Go through the data that follows and restate each line exactly as it reads.

*** Block opens ***

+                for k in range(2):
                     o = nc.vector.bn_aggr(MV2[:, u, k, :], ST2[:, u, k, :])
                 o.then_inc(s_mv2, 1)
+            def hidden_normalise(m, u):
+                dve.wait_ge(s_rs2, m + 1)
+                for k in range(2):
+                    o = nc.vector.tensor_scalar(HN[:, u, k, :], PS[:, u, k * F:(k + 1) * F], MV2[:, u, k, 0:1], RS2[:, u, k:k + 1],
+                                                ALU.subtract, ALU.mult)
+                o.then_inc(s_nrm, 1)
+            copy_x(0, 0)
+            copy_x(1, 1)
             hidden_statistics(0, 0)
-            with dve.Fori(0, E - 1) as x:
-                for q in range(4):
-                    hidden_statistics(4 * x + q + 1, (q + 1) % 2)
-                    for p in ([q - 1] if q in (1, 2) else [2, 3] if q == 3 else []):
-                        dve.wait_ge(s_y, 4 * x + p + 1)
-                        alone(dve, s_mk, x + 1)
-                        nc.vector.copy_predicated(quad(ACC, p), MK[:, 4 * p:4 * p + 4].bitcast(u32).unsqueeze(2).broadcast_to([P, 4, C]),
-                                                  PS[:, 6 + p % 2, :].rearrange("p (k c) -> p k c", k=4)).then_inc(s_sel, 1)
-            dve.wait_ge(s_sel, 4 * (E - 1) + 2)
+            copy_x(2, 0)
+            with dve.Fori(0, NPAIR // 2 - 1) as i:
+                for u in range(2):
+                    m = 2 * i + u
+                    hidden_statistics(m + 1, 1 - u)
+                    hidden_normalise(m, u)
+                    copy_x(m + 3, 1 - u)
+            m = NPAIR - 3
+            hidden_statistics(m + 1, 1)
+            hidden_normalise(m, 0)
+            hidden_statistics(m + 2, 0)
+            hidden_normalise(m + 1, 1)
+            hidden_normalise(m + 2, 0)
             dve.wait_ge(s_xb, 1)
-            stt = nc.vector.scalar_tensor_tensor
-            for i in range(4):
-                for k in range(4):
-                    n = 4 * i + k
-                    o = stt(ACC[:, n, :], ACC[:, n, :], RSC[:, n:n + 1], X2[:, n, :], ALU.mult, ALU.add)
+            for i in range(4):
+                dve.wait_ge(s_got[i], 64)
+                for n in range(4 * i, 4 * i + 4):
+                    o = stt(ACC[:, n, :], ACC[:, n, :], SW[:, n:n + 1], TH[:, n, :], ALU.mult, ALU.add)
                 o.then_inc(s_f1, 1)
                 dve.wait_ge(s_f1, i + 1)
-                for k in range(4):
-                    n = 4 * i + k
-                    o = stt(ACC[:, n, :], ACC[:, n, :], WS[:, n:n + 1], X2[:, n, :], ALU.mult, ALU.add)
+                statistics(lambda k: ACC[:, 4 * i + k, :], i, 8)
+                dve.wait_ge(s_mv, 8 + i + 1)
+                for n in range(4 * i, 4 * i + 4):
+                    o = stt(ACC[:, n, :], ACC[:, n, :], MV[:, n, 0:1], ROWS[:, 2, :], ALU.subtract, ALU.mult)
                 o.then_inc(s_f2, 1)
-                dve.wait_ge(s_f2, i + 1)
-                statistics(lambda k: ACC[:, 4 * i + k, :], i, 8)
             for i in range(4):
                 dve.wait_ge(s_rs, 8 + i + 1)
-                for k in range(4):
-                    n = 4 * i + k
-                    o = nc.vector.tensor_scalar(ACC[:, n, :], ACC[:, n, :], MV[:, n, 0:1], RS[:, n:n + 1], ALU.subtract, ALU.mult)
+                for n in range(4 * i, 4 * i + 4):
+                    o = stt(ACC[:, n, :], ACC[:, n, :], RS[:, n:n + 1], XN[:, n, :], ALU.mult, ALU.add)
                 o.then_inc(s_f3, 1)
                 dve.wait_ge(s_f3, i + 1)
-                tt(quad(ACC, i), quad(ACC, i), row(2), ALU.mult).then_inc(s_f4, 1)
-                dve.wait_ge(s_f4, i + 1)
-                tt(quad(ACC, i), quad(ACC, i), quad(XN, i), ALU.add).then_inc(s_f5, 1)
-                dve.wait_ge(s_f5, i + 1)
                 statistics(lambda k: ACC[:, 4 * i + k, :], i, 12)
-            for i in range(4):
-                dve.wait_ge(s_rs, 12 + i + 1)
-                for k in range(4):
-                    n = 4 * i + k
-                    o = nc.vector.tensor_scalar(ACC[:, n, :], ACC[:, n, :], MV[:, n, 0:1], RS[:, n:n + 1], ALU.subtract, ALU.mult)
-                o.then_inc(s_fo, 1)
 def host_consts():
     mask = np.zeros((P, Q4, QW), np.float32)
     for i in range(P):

*** Block closes ***

Response for this exercise:
+                for k in range(2):
                     o = nc.vector.bn_aggr(MV2[:, u, k, :], ST2[:, u, k, :])
                 o.then_inc(s_mv2, 1)
+            def hidden_normalise(m, u):
+                dve.wait_ge(s_rs2, m + 1)
+                for k in range(2):
+                    o = nc.vector.tensor_scalar(HN[:, u, k, :], PS[:, u, k * F:(k + 1) * F], MV2[:, u, k, 0:1], RS2[:, u, k:k + 1],
+                                                ALU.subtract, ALU.mult)
+                o.then_inc(s_nrm, 1)
+            copy_x(0, 0)
+            copy_x(1, 1)
             hidden_statistics(0, 0)
-            with dve.Fori(0, E - 1) as x:
-                for q in range(4):
-                    hidden_statistics(4 * x + q + 1, (q + 1) % 2)
-                    for p in ([q - 1] if q in (1, 2) else [2, 3] if q == 3 else []):
-                        dve.wait_ge(s_y, 4 * x + p + 1)
-                        alone(dve, s_mk, x + 1)
-                        nc.vector.copy_predicated(quad(ACC, p), MK[:, 4 * p:4 * p + 4].bitcast(u32).unsqueeze(2).broadcast_to([P, 4, C]),
-                                                  PS[:, 6 + p % 2, :].rearrange("p (k c) -> p k c", k=4)).then_inc(s_sel, 1)
-            dve.wait_ge(s_sel, 4 * (E - 1) + 2)
+            copy_x(2, 0)
+            with dve.Fori(0, NPAIR // 2 - 1) as i:
+                for u in range(2):
+                    m = 2 * i + u
+                    hidden_statistics(m + 1, 1 - u)
+                    hidden_normalise(m, u)
+                    copy_x(m + 3, 1 - u)
+            m = NPAIR - 3
+            hidden_statistics(m + 1, 1)
+            hidden_normalise(m, 0)
+            hidden_statistics(m + 2, 0)
+            hidden_normalise(m + 1, 1)
+            hidden_normalise(m + 2, 0)
             dve.wait_ge(s_xb, 1)
-            stt = nc.vector.scalar_tensor_tensor
-            for i in range(4):
-                for k in range(4):
-                    n = 4 * i + k
-                    o = stt(ACC[:, n, :], ACC[:, n, :], RSC[:, n:n + 1], X2[:, n, :], ALU.mult, ALU.add)
+            for i in range(4):
+                dve.wait_ge(s_got[i], 64)
+                for n in range(4 * i, 4 * i + 4):
+                    o = stt(ACC[:, n, :], ACC[:, n, :], SW[:, n:n + 1], TH[:, n, :], ALU.mult, ALU.add)
                 o.then_inc(s_f1, 1)
                 dve.wait_ge(s_f1, i + 1)
-                for k in range(4):
-                    n = 4 * i + k
-                    o = stt(ACC[:, n, :], ACC[:, n, :], WS[:, n:n + 1], X2[:, n, :], ALU.mult, ALU.add)
+                statistics(lambda k: ACC[:, 4 * i + k, :], i, 8)
+                dve.wait_ge(s_mv, 8 + i + 1)
+                for n in range(4 * i, 4 * i + 4):
+                    o = stt(ACC[:, n, :], ACC[:, n, :], MV[:, n, 0:1], ROWS[:, 2, :], ALU.subtract, ALU.mult)
                 o.then_inc(s_f2, 1)
-                dve.wait_ge(s_f2, i + 1)
-                statistics(lambda k: ACC[:, 4 * i + k, :], i, 8)
             for i in range(4):
                 dve.wait_ge(s_rs, 8 + i + 1)
-                for k in range(4):
-                    n = 4 * i + k
-                    o = nc.vector.tensor_scalar(ACC[:, n, :], ACC[:, n, :], MV[:, n, 0:1], RS[:, n:n + 1], ALU.subtract, ALU.mult)
+                for n in range(4 * i, 4 * i + 4):
+                    o = stt(ACC[:, n, :], ACC[:, n, :], RS[:, n:n + 1], XN[:, n, :], ALU.mult, ALU.add)
                 o.then_inc(s_f3, 1)
                 dve.wait_ge(s_f3, i + 1)
-                tt(quad(ACC, i), quad(ACC, i), row(2), ALU.mult).then_inc(s_f4, 1)
-                dve.wait_ge(s_f4, i + 1)
-                tt(quad(ACC, i), quad(ACC, i), quad(XN, i), ALU.add).then_inc(s_f5, 1)
-                dve.wait_ge(s_f5, i + 1)
                 statistics(lambda k: ACC[:, 4 * i + k, :], i, 12)
-            for i in range(4):
-                dve.wait_ge(s_rs, 12 + i + 1)
-                for k in range(4):
-                    n = 4 * i + k
-                    o = nc.vector.tensor_scalar(ACC[:, n, :], ACC[:, n, :], MV[:, n, 0:1], RS[:, n:n + 1], ALU.subtract, ALU.mult)
-                o.then_inc(s_fo, 1)
 def host_consts():
     mask = np.zeros((P, Q4, QW), np.float32)
     for i in range(P):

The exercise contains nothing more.